Sulforaphanes stimulate an immune response to kick-start the antioxidant and anti-inflammatory responses within the body. This mechanism is crucial to ensure infection-causing bacteria cannot survive within cells. (16)
Additionally, vitamin C supports immunity by increasing the activity of cells involved in immune responses. It can both prevent and treat some types of infections.
Just 200 g of broccoli can provide enough vitamin C to act as a protective agent. (17)
8. Supports healthy bones
Broccoli contributes to bone health through its vitamin K and sulforaphane content.
Vitamin K is involved in many processes in regenerating healthy cells of the bones. (18)
Sulforaphanes, on the other hand, contribute to bone health by destroying the cells responsible for degenerating cartilage in joints. (19) This function is important in the management of conditions such as osteoarthritis, as it is primarily a result of wear and tear of the cartilage between joints.
Though evidence and trials are limited on the contribution of broccoli to bone health, it is already known that consumption of broccoli may help support healthy bones.
9. May protect against UV-induced sun damage
Sulforaphanes have been recently investigated for their role against sun damage. They act as antioxidants and encourage cells to heal. (20)
One study found that broccoli extracts when fed to hairless mice prevented the formation of tumors following prolonged exposures to UV rays. (21) This finding warrants more research in the prevention of UV-induced skin cancer.
10. May be cancer protective
The role of broccoli sulforaphanes is heavily discussed. These compounds increase the activity of the liver to tackle the cancer-causing potential of foods consumed.
They also cause death of cancer cells, reduce their growth, and prevent them from spreading. They have antimicrobial and antioxidant capacities and also make sure healthy cells are growing and multiplying without defects. (22)
Though FDA-approved sulforaphane supplements are not yet available, the current information has prompted further research to explore the potency of sulforaphanes in the prevention of cancer.
How to Consume
Broccoli can be consumed stir-fried, baked, grilled, steamed, or boiled. It can be added to salads, main meals, soups, or side dishes.
Precautions to Consider
It might be tempting to consume large amounts of broccoli for its health benefits, but consider these things first to avoid unpleasant side effects: (22)

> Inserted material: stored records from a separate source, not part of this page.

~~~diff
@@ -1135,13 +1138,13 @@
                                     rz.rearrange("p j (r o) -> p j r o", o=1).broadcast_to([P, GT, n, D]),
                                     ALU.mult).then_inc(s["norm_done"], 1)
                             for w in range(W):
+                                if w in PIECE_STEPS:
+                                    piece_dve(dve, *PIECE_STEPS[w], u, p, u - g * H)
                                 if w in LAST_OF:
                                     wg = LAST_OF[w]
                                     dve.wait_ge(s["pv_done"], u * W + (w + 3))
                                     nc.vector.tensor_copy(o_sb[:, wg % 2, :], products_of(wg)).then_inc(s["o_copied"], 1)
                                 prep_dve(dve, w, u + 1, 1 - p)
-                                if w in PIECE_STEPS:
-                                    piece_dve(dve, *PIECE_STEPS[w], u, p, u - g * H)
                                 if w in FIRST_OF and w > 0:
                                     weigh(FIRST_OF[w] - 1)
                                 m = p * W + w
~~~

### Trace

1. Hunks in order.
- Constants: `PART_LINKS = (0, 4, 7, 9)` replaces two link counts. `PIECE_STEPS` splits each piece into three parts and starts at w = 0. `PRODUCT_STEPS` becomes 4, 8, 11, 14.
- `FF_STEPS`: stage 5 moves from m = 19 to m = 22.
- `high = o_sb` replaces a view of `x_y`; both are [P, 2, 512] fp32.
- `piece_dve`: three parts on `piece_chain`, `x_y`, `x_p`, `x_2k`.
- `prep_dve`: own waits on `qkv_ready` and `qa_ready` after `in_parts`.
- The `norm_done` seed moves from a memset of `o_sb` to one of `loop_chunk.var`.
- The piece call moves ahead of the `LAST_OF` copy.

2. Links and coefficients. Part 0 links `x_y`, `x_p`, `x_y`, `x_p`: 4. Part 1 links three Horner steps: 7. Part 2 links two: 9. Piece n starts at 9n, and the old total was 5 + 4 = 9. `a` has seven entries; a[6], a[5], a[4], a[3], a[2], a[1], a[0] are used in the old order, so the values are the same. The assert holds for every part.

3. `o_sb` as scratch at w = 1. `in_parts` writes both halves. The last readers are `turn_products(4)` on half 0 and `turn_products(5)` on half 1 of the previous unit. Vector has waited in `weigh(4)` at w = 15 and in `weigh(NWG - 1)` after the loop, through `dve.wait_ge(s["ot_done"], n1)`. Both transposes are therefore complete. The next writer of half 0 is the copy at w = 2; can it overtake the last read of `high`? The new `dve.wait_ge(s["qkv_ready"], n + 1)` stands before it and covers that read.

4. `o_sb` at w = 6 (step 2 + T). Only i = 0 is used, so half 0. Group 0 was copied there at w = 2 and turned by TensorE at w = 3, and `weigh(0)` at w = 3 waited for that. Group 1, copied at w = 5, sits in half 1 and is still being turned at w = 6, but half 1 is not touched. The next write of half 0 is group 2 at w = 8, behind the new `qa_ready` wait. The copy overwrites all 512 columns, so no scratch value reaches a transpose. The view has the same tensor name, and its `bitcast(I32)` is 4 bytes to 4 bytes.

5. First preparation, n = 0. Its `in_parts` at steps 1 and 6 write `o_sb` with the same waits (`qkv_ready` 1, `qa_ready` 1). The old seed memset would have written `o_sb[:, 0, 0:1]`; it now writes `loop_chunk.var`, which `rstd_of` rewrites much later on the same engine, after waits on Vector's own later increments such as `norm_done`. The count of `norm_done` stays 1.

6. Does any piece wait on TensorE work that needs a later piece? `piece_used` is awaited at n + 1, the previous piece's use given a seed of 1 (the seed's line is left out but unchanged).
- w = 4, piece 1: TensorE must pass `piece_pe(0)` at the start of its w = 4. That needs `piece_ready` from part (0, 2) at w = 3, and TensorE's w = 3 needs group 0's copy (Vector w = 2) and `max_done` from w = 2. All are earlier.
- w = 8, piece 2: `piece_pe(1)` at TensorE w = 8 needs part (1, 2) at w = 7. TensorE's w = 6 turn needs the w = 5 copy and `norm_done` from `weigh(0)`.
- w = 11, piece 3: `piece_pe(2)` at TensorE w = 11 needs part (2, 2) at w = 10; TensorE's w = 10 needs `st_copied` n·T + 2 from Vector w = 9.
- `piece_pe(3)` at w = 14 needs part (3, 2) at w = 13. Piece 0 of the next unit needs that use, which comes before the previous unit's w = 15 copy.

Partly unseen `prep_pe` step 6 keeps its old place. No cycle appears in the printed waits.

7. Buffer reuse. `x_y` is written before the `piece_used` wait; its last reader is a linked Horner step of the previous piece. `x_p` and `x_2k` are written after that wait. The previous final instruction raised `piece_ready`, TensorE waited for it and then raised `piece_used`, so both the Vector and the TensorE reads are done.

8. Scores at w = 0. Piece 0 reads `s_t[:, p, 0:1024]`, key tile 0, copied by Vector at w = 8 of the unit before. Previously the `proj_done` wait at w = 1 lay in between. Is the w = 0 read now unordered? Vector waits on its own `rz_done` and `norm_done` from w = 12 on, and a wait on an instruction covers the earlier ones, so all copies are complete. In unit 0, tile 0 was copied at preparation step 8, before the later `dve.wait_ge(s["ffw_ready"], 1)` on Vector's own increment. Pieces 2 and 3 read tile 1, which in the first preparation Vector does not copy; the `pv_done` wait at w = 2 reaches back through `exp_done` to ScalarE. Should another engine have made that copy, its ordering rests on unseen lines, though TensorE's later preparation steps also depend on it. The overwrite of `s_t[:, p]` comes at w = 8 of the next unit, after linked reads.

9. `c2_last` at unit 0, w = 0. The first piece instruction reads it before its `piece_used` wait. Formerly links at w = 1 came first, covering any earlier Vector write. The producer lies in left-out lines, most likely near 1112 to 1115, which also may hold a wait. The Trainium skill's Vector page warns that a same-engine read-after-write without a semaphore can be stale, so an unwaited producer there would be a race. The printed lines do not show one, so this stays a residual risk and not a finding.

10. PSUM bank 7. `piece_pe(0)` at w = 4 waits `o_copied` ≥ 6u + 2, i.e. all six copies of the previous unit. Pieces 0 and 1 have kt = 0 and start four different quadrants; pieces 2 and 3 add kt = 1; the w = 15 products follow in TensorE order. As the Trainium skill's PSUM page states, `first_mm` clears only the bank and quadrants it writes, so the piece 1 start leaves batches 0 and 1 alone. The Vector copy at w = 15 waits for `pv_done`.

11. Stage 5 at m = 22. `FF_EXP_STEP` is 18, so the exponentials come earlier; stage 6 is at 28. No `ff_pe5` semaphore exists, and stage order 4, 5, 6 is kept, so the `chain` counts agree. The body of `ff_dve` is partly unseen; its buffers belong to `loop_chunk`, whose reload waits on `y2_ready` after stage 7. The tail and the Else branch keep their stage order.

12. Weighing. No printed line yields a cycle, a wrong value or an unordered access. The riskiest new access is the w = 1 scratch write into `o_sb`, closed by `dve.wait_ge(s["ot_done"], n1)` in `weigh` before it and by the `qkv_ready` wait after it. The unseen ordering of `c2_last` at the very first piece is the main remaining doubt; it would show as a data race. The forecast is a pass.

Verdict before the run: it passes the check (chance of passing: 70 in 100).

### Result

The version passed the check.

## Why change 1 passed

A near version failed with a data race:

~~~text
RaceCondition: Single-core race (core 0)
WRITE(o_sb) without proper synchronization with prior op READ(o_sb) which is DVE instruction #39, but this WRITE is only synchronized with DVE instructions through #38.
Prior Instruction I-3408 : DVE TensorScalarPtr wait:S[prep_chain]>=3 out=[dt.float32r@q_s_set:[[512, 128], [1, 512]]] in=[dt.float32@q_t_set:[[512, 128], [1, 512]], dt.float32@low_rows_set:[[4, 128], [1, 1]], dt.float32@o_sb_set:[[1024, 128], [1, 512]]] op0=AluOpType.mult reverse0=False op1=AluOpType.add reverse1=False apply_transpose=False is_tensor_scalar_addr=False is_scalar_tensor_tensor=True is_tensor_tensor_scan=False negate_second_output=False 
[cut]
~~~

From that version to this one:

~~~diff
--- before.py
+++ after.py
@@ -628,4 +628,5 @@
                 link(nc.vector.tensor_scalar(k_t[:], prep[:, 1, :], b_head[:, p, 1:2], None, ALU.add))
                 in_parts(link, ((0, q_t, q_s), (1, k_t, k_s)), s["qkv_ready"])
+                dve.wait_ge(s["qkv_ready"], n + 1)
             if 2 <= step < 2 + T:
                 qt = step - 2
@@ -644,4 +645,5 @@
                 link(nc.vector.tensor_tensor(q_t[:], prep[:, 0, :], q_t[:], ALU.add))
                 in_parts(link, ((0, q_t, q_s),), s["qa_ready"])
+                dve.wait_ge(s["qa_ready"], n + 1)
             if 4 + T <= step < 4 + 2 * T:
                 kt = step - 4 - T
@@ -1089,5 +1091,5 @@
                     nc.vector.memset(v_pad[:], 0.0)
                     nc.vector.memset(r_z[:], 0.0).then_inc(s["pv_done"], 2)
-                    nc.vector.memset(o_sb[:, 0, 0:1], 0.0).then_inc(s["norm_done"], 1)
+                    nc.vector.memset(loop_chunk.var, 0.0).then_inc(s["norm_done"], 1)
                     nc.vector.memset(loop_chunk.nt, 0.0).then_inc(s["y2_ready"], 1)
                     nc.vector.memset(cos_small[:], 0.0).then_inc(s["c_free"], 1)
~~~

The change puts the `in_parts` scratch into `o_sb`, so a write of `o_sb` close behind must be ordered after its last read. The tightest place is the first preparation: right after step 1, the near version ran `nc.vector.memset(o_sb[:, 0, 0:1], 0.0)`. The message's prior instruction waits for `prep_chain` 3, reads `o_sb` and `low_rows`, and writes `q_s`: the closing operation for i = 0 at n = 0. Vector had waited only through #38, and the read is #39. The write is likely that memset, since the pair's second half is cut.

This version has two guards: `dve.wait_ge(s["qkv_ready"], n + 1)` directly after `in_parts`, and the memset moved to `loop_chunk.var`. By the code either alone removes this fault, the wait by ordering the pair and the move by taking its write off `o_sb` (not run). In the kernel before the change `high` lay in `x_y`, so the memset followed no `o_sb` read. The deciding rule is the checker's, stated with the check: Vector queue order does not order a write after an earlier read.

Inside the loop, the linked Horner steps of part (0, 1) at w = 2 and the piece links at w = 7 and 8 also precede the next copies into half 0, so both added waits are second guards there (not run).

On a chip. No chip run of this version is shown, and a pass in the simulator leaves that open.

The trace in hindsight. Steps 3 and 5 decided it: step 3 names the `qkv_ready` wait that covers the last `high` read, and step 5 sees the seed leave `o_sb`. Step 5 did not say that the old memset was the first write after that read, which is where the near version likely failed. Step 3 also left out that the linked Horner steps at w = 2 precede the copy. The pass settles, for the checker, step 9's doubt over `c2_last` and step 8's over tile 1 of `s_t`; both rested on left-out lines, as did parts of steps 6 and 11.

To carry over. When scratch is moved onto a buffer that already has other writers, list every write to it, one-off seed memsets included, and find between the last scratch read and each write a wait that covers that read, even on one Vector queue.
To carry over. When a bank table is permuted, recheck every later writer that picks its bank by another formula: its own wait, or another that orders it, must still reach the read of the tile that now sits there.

- Eating large quantities of broccoli can cause hypoglycemia in people with diabetes.
- Side effects that include nausea, gastric irritation, IBS, and diarrhea have been reported.
- The isothiocyanates in broccoli block the uptake of iodine, which is harmful in the case of people with hypothyroidism.
- Overconsumption can lead to lower blood pressure.
- People consuming blood thinners need to be wary of excessive consumption of broccoli as the vitamin K in it can cause a bleeding risk.
Most-Asked Questions About Broccoli
When should I not eat broccoli?
Do not eat raw broccoli if you have hypothyroidism, take blood thinners, or have diarrhea.
How do I know my broccoli is ready to eat?
The florets of broccoli should be a uniform green color. If you notice discoloration or patchiness, then your broccoli may have started to spoil. White or black fuzz in broccoli indicates growth of mold, making broccoli unsafe for consumption.
Broccoli is a cruciferous vegetable containing several nutrients beneficial for health. Its many proclaimed uses and benefits are thanks to sulforaphanes and other antioxidant compounds that aid and support many human functions.
It is crucial to remember that foods are preventative and not curative. Therefore, consuming any food with the intent of treating or healing a disease or condition can be damaging to health. Natural foods are to be included in the diet as part of an overall healthy meal plan and not as medicine.